In deze zaak heeft het Gerechtshof Den Haag op 12 februari 2018 uitspraak gedaan in hoger beroep tegen een vonnis van de politierechter in de rechtbank Den Haag. De verdachte, geboren in Polen in 1987, was ten tijde van de behandeling in hoger beroep gedetineerd. Hij was eerder veroordeeld tot een gevangenisstraf van drie maanden voor woninginbraak, gepleegd tussen 24 en 31 december 2013 in 's-Gravenhage. De verdachte had zich toegang verschaft tot een woning en verschillende goederen, waaronder een fiets, computers en een antiek zwaard, weggenomen.
De advocaat-generaal vorderde vernietiging van het eerdere vonnis en een gevangenisstraf van twee maanden, met aftrek van voorarrest. Het hof heeft het bewijs tegen de verdachte beoordeeld, waarbij het DNA van de verdachte op een sigarettenpeuk werd aangetroffen in de woning waar de inbraak had plaatsgevonden. De verdediging stelde dat het DNA niet bewijsbaar was voor de aanwezigheid van de verdachte, maar het hof oordeelde dat de omstandigheden en het bewijs voldoende waren om de verdachte schuldig te verklaren.

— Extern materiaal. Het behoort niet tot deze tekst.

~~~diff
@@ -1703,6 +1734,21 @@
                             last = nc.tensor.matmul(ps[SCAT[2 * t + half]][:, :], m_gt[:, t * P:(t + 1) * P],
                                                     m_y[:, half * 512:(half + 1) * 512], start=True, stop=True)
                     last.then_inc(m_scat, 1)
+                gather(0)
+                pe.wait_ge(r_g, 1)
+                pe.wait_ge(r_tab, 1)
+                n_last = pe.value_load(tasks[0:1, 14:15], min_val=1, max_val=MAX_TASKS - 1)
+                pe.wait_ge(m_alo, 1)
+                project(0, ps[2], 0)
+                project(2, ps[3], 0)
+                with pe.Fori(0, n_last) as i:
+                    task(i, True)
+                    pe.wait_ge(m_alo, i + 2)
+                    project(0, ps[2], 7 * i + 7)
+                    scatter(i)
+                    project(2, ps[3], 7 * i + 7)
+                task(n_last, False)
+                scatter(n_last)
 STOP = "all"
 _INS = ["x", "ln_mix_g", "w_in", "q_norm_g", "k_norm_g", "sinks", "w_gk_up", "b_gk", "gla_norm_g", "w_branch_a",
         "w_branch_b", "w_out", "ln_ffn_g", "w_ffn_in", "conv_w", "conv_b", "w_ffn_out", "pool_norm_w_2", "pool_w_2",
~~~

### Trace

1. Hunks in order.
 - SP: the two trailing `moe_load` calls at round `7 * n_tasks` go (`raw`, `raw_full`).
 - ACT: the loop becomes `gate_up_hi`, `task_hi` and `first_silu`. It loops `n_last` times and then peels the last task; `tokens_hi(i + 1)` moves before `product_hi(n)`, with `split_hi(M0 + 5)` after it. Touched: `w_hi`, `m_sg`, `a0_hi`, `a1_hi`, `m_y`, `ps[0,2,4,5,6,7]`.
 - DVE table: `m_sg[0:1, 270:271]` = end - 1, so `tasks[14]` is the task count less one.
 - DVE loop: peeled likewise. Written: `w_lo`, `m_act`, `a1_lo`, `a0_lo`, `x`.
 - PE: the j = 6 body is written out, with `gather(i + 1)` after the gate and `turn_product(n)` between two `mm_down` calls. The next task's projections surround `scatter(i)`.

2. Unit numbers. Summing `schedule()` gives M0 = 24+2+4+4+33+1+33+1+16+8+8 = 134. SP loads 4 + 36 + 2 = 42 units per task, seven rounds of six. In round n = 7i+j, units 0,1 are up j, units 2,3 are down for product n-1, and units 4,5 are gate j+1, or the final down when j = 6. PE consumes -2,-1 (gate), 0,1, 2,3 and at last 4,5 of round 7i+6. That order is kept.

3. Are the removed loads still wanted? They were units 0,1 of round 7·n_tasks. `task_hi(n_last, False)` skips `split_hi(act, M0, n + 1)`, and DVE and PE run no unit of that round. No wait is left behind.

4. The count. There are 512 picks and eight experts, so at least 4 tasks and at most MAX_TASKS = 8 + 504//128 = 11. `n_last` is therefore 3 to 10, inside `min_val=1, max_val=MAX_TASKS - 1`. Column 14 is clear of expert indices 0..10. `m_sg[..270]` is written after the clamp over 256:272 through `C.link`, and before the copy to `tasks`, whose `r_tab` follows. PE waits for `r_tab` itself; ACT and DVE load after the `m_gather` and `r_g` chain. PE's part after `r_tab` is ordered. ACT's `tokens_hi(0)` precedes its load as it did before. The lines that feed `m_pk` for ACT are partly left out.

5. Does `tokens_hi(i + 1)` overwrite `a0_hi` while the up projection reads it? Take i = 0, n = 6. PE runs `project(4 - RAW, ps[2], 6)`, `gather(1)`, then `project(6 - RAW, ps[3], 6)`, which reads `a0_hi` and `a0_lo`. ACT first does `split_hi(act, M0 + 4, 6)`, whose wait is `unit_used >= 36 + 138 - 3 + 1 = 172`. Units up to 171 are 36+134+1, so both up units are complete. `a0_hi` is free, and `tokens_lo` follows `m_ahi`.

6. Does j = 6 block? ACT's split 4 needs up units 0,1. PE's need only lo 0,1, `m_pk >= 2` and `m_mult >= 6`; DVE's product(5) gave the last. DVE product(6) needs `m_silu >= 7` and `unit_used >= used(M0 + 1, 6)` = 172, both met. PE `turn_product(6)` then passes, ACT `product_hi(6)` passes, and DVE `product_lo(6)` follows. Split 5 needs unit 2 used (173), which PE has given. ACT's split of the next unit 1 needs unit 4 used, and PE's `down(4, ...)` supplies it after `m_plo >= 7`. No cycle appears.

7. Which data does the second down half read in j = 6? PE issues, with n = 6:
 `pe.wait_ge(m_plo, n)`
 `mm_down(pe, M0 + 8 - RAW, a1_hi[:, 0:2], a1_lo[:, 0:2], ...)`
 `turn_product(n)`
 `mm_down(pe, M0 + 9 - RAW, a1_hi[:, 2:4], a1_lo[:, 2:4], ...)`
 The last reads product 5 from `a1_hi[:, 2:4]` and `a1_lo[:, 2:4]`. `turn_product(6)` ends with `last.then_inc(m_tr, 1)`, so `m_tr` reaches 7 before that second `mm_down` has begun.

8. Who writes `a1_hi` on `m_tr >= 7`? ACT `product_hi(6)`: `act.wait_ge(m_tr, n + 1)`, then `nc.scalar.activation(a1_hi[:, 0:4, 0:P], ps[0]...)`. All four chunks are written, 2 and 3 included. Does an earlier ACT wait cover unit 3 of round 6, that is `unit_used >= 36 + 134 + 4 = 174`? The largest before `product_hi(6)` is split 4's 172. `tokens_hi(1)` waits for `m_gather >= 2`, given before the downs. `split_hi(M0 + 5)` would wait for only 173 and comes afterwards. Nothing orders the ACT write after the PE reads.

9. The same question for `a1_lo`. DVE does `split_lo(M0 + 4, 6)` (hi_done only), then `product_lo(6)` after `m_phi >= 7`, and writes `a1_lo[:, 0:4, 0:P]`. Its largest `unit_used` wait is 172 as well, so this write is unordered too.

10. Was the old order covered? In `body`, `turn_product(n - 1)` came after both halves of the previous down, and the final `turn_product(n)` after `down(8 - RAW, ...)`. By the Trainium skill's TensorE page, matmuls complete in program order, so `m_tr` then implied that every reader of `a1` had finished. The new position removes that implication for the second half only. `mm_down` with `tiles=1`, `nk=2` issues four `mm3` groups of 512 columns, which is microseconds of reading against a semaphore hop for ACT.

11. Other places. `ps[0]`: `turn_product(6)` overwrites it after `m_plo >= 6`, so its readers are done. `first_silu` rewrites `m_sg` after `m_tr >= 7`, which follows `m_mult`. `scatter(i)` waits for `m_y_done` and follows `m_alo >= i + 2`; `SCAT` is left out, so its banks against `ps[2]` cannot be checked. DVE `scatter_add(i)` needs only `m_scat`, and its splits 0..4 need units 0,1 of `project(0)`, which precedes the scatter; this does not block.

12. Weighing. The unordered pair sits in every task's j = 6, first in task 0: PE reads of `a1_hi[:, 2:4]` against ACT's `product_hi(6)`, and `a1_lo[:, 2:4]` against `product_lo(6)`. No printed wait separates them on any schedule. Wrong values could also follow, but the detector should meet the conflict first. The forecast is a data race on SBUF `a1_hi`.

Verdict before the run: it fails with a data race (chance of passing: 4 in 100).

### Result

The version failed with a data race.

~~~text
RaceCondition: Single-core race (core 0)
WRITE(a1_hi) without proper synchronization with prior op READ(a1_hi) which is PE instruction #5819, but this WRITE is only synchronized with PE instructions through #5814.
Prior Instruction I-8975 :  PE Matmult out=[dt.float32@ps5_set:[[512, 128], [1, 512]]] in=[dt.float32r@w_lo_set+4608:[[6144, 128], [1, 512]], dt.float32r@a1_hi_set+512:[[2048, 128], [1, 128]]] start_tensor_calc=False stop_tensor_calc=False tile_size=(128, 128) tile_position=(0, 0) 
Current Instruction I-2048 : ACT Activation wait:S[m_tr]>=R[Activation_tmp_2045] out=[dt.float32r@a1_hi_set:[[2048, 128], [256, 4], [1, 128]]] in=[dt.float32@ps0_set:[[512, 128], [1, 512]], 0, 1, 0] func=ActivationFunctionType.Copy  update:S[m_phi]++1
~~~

Het hof heeft de verdachte veroordeeld tot een gevangenisstraf van twee maanden, met aftrek van voorarrest, en heeft het eerdere vonnis vernietigd. De beslissing is genomen op basis van de ernst van de feiten en de impact op de slachtoffers, waarbij het hof ook rekening hield met de persoonlijke omstandigheden van de verdachte. Het hof heeft de verdachte als strafbaar verklaard onder de artikelen 63 en 311 van het Wetboek van Strafrecht.